Tue, Nov 30, 2004 - Page 8 News List

'Soft coup' was merely anxiety

By Antonio Chiang江春男

After President Chen Shui-bian (陳水扁) spoke of a "soft coup d'etat," everyone has been rushing around madly looking for evidence either to prove or disprove the accusation. Numerous retired generals have come forward to clarify their position on the issue. Campaign tactics obviously play a part in all of this, but the shock to the military of the whole episode has been educational, and behind this experience hovers the question of nationalization of the military and reform of the national defense system.

Both former president Lee Teng-hui (李登輝) and Chen have had tense relations with the military leadership. The nature of presidential and military leadership places a premium on loyalty. But in terms of their political loyalty and their social backgrounds, they might as well be from different worlds.

The president is the commander-in-chief of the military, and members are all required to swear loyalty to him. But the military and the president continue to be suspicious of each other and seek opportunities to test each other.

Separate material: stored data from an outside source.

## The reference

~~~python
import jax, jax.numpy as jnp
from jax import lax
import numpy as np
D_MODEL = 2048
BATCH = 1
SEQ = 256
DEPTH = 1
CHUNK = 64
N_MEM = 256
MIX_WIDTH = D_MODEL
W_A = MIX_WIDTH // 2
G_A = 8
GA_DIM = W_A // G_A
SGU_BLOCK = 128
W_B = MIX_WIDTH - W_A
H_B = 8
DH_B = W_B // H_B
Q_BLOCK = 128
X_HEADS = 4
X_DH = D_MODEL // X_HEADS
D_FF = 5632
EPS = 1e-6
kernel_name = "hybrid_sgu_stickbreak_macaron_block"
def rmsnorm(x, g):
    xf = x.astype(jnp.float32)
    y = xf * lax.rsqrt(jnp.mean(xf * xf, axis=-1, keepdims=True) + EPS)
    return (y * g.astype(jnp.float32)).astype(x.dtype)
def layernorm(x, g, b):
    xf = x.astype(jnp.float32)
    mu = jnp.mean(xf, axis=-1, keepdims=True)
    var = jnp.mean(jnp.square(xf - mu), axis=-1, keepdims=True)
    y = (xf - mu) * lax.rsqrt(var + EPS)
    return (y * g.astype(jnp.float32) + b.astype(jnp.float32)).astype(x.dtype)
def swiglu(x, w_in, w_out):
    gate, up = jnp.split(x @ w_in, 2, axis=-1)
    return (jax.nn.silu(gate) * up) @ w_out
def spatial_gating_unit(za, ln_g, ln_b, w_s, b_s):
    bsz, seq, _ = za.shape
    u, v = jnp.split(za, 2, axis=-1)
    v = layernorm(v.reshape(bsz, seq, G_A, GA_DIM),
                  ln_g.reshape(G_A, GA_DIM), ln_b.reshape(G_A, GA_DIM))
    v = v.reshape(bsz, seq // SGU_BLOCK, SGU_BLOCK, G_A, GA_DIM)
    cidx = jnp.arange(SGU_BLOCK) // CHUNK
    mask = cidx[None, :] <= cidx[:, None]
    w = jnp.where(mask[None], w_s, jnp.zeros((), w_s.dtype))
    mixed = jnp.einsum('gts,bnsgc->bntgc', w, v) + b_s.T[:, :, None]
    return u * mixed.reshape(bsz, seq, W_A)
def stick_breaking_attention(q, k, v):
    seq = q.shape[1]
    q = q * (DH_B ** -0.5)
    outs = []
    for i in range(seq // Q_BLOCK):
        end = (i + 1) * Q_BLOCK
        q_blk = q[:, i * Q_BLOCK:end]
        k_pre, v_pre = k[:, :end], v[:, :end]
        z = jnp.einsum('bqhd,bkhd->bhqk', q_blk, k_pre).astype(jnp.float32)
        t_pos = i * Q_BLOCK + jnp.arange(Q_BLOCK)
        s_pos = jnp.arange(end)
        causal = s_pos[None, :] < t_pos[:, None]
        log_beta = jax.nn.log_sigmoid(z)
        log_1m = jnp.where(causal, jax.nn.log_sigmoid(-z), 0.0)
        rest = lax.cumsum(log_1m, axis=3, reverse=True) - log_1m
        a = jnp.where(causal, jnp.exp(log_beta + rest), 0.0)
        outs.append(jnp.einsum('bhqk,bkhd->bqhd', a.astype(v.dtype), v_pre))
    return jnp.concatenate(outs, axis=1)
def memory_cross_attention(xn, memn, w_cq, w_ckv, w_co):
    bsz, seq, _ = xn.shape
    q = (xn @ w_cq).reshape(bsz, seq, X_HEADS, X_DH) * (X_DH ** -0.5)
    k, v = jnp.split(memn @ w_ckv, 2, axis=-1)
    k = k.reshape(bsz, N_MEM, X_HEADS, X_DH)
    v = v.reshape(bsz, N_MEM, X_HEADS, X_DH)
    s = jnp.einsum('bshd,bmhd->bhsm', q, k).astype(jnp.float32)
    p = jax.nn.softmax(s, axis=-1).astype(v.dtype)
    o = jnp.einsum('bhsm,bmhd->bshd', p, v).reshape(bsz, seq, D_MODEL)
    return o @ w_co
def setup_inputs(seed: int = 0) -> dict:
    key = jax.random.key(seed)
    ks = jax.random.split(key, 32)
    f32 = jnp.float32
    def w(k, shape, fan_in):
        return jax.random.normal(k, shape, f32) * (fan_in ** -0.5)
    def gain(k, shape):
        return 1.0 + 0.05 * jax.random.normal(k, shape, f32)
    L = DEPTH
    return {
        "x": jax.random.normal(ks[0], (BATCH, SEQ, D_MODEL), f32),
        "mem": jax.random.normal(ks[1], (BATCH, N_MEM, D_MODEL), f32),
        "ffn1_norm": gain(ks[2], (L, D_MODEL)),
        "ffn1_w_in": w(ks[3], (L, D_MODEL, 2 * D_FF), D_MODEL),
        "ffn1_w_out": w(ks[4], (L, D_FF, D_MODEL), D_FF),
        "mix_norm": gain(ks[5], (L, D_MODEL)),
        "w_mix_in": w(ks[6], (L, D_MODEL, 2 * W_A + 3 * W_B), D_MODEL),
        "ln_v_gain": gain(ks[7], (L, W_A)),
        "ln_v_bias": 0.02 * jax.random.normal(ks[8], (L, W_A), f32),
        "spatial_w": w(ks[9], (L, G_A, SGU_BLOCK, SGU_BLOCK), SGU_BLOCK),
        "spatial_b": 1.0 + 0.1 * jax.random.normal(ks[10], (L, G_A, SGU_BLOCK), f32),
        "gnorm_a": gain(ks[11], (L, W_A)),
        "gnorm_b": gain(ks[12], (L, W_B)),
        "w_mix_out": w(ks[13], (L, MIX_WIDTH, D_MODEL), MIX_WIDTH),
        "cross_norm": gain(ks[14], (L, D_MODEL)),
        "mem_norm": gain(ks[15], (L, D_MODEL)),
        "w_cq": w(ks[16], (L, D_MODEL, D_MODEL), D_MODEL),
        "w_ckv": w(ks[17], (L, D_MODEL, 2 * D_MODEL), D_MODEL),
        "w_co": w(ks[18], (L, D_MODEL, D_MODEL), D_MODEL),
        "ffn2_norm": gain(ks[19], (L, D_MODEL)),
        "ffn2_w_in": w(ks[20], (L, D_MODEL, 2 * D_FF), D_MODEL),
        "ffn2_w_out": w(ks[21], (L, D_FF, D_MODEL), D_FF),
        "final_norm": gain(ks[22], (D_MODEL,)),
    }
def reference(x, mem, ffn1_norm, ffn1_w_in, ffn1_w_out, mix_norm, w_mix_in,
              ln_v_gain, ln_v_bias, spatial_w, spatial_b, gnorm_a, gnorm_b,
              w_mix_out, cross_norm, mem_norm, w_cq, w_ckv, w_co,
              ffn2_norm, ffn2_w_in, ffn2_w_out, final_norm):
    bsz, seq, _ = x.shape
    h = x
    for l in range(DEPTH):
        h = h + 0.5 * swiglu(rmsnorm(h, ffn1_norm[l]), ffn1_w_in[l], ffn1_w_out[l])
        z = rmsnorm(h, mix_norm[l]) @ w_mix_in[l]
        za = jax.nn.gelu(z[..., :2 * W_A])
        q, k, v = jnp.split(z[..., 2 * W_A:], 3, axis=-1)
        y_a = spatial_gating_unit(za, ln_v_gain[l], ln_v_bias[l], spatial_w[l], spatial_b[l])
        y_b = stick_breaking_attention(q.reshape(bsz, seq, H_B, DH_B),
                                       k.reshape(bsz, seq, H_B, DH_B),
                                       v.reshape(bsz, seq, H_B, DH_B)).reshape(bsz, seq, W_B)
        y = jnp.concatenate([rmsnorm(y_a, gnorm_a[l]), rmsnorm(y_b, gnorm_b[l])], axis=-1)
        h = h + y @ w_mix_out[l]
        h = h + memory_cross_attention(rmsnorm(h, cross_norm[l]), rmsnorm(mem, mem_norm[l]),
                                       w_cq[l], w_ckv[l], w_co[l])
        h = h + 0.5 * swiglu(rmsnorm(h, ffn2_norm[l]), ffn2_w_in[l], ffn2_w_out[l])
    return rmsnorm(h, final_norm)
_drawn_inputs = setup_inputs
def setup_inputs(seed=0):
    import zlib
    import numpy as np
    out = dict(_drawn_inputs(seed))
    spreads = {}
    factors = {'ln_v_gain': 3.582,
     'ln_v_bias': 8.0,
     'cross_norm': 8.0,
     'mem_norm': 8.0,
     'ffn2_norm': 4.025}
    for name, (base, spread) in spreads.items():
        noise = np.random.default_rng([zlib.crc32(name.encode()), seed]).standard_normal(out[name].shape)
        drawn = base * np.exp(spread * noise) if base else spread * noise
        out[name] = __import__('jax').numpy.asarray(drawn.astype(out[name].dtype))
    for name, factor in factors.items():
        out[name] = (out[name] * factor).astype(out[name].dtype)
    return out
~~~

When former minister of national defense Tang Yao-ming (湯曜明) submitted his resignation immediately after the presidential election, his actions did not seem to meet the criteria of total loyalty to the country, for what the political situation required at the time was for the military to feel secure. As commander-in-chief, it is not difficult to imagine what Chen thought of Tang's action.

Many senior generals who were given their high office by Lee eventually turned against him, including the head of the presidential bodyguard. This set a bad precedent. Some of these generals believed they had a citizen's right to express their political opinion, and since Taiwan is not a fully mature democratic society, a serving four-star officer is able to serve as vice-chairman of a political party.

The participation of military figures in politics still casts a shadow over Taiwan's political scene, and their opposition to Lee and their attitude to Chen have also been a shocking lesson. This shadow that nobody wants to name directly is also present in the US arms sale issue. The political opinions and affiliation of many generals in the military has led the US to be cautious about selling high-tech weapons to Taiwan. The current arms procurement issue has underlined the seriousness of this problem. So when a small number of opposition legislators with close ties to the military come out publicly against arms procurement, the political message they are broadcasting is one that is very detrimental to the military. But looking at the issue calmly, Taiwan already has a solid foundation in the military's nationalization, and the "soft coup" is really just political rhetoric and not really about a coup at all.

The problem lies with a number of senior officers, whose careers were made largely during the period of the one-party state, and whose loyalty to the Chinese Nationalist Party (KMT) is considerably greater than to democracy. In contrast, the new generation of officers emphasize professionalism and are far more interested in the reform of the national defense structure.

The three branches of the armed services have different cultures and traditions. They have different characteristics and a degree of chauvinism is unavoidable. But in time of war, the mission and training of the three branches must be closely knit. A practical problem is that very few civil administrators are familiar with national defense issues and there is a lack of common experience and cooperation between military personnel and civilians, although in recent years there have been major improvements.